**What the exercise asks**
Check the listing below for lines that hold "just". How many are there? Please give only the number.

**The records**
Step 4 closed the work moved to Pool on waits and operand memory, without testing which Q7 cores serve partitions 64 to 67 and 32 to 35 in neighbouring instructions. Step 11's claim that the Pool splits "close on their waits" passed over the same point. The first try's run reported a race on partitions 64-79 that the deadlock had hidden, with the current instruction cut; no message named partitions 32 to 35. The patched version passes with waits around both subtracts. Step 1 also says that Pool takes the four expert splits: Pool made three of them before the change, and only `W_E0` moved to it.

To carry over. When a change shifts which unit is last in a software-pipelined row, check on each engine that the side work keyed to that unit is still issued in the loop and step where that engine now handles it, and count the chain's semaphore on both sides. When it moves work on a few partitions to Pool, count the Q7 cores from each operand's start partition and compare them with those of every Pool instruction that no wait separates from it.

...

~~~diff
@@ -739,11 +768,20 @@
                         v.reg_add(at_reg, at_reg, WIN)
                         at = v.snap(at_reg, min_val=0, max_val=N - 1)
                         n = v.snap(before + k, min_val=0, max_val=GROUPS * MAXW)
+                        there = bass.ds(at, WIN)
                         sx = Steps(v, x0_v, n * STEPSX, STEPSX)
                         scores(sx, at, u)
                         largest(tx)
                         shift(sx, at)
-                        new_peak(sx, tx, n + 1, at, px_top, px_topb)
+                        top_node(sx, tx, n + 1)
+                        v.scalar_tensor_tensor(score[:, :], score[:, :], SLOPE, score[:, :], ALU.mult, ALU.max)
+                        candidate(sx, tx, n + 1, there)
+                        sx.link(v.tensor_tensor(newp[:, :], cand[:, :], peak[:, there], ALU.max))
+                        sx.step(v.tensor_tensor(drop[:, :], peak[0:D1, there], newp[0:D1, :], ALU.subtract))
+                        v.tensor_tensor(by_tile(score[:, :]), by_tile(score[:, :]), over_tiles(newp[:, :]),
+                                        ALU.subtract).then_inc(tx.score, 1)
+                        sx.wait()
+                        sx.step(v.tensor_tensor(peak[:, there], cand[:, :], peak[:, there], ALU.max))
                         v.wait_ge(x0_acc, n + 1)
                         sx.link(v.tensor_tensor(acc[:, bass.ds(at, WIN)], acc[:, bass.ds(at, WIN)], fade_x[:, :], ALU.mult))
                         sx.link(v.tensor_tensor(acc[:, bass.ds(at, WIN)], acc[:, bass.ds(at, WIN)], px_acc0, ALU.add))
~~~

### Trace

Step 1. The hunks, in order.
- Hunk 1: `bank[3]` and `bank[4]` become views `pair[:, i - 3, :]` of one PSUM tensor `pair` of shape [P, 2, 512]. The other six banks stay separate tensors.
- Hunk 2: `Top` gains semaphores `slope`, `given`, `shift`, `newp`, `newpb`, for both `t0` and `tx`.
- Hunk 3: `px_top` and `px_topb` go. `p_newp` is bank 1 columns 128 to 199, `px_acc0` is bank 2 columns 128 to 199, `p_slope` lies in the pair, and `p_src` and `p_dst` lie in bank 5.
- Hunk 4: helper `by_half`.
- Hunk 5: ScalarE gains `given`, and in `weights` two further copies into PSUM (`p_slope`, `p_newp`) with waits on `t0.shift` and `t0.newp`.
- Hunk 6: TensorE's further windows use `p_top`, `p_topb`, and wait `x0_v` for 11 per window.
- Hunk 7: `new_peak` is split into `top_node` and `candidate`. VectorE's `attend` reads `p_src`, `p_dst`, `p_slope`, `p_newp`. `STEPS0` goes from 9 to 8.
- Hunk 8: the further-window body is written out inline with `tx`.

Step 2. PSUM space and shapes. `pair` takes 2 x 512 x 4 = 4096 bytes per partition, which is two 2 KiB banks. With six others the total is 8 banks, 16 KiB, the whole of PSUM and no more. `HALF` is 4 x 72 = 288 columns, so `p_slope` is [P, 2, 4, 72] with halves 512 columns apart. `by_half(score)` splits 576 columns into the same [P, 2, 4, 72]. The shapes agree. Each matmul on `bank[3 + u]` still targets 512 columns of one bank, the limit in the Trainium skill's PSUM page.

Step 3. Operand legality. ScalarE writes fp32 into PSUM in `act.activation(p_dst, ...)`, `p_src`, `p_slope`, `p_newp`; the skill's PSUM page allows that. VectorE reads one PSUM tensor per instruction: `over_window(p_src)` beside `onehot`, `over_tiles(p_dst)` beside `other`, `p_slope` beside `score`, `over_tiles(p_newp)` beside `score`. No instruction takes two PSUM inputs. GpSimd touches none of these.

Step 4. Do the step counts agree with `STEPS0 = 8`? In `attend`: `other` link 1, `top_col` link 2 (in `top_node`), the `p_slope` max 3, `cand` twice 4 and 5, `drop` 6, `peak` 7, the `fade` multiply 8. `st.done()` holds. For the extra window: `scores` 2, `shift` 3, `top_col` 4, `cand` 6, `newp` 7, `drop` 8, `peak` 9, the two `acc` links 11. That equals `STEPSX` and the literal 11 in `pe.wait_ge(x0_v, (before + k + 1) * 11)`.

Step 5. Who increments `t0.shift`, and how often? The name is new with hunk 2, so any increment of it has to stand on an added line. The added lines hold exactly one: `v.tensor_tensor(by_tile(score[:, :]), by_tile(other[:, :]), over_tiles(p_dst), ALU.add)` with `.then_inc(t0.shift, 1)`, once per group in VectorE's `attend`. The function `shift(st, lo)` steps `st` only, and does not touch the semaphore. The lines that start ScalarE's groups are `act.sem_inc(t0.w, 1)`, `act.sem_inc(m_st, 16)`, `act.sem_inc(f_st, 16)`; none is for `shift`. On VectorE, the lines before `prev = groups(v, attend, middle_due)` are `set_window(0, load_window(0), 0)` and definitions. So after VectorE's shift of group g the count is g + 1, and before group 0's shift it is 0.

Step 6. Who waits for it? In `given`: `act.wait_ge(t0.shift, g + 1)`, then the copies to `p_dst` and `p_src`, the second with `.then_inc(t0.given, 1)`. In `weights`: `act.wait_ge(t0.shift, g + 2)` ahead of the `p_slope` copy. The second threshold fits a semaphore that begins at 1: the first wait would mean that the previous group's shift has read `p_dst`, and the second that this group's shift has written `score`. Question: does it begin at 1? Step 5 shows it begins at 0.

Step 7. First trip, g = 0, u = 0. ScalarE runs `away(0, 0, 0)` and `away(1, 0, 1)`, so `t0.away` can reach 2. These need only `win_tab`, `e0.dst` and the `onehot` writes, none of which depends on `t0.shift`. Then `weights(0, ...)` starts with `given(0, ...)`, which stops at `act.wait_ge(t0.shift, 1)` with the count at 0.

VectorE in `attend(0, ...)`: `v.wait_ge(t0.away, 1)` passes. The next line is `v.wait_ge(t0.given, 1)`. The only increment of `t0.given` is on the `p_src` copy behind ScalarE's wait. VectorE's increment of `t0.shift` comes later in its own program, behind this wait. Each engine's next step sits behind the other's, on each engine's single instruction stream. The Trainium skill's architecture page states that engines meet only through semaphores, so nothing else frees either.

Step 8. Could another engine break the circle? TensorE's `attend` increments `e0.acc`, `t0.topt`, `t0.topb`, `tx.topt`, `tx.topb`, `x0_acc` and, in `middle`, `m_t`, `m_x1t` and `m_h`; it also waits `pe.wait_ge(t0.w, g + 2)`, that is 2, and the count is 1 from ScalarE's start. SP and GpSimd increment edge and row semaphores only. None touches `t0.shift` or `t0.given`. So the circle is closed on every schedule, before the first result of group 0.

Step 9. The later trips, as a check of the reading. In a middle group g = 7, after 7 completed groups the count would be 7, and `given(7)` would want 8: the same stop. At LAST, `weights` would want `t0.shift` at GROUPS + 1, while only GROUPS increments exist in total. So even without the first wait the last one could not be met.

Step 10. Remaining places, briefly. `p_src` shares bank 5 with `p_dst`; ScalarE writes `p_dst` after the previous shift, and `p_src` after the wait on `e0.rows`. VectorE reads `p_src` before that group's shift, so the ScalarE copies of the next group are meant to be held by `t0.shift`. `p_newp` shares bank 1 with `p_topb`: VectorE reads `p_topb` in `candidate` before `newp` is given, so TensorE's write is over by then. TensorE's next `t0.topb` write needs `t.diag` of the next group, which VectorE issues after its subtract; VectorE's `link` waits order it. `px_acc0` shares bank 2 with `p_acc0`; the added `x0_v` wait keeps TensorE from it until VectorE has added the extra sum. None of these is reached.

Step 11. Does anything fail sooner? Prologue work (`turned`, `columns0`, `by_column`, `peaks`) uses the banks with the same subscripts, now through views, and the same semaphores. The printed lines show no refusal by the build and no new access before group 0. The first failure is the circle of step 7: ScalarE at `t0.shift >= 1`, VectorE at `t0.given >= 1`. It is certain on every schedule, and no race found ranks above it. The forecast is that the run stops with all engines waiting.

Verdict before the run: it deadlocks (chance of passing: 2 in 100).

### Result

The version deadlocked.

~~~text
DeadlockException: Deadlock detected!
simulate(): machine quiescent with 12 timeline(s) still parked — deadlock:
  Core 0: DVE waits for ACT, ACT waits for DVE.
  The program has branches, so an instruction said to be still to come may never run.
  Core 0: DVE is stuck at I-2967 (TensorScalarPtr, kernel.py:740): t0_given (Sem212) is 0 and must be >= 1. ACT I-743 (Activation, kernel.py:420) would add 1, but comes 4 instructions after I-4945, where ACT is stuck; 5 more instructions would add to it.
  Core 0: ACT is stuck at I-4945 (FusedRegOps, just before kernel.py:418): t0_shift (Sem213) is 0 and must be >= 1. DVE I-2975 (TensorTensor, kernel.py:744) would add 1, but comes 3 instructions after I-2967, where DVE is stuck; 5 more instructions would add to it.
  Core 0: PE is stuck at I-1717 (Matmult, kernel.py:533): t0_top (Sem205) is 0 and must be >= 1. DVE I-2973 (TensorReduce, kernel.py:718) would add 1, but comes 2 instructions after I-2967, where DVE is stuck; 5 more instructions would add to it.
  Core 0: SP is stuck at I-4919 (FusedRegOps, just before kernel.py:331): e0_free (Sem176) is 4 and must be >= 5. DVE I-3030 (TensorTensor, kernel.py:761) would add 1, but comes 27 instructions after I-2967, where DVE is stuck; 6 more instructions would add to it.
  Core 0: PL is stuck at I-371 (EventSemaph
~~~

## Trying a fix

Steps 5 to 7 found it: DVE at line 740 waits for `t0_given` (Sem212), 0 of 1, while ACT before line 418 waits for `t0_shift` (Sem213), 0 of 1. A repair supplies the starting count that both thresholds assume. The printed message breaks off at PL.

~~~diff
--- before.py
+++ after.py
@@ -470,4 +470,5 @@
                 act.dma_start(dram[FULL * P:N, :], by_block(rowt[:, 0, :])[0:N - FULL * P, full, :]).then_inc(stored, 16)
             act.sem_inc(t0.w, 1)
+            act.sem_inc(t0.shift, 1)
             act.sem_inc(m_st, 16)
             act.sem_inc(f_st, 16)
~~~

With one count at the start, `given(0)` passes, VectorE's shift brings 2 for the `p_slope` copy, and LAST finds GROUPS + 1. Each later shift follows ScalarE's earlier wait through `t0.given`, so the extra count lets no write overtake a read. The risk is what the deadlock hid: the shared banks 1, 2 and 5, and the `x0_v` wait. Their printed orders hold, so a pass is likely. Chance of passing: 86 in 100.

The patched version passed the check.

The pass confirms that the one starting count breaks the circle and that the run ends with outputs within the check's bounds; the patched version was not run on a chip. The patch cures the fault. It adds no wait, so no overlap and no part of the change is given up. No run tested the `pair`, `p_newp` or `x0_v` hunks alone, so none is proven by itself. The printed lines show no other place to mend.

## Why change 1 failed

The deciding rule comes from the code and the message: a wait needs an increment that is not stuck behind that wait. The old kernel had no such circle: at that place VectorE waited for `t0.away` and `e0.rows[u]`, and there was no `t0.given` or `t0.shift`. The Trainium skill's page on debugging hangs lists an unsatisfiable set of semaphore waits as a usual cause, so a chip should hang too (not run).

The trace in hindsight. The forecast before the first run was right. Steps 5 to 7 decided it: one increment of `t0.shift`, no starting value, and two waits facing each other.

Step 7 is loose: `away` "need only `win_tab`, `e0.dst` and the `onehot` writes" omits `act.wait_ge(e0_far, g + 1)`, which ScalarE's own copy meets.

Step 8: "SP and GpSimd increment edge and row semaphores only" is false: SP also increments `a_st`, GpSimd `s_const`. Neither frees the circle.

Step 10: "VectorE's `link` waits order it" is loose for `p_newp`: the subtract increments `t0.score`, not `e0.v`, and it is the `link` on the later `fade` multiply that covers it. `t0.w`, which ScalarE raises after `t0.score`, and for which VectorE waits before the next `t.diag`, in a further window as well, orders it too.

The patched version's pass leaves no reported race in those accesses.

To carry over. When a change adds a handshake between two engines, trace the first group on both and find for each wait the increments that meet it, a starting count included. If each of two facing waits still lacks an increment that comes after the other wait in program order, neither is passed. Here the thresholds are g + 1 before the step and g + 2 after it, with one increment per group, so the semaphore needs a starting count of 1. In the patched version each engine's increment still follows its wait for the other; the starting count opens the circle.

**Task result**
2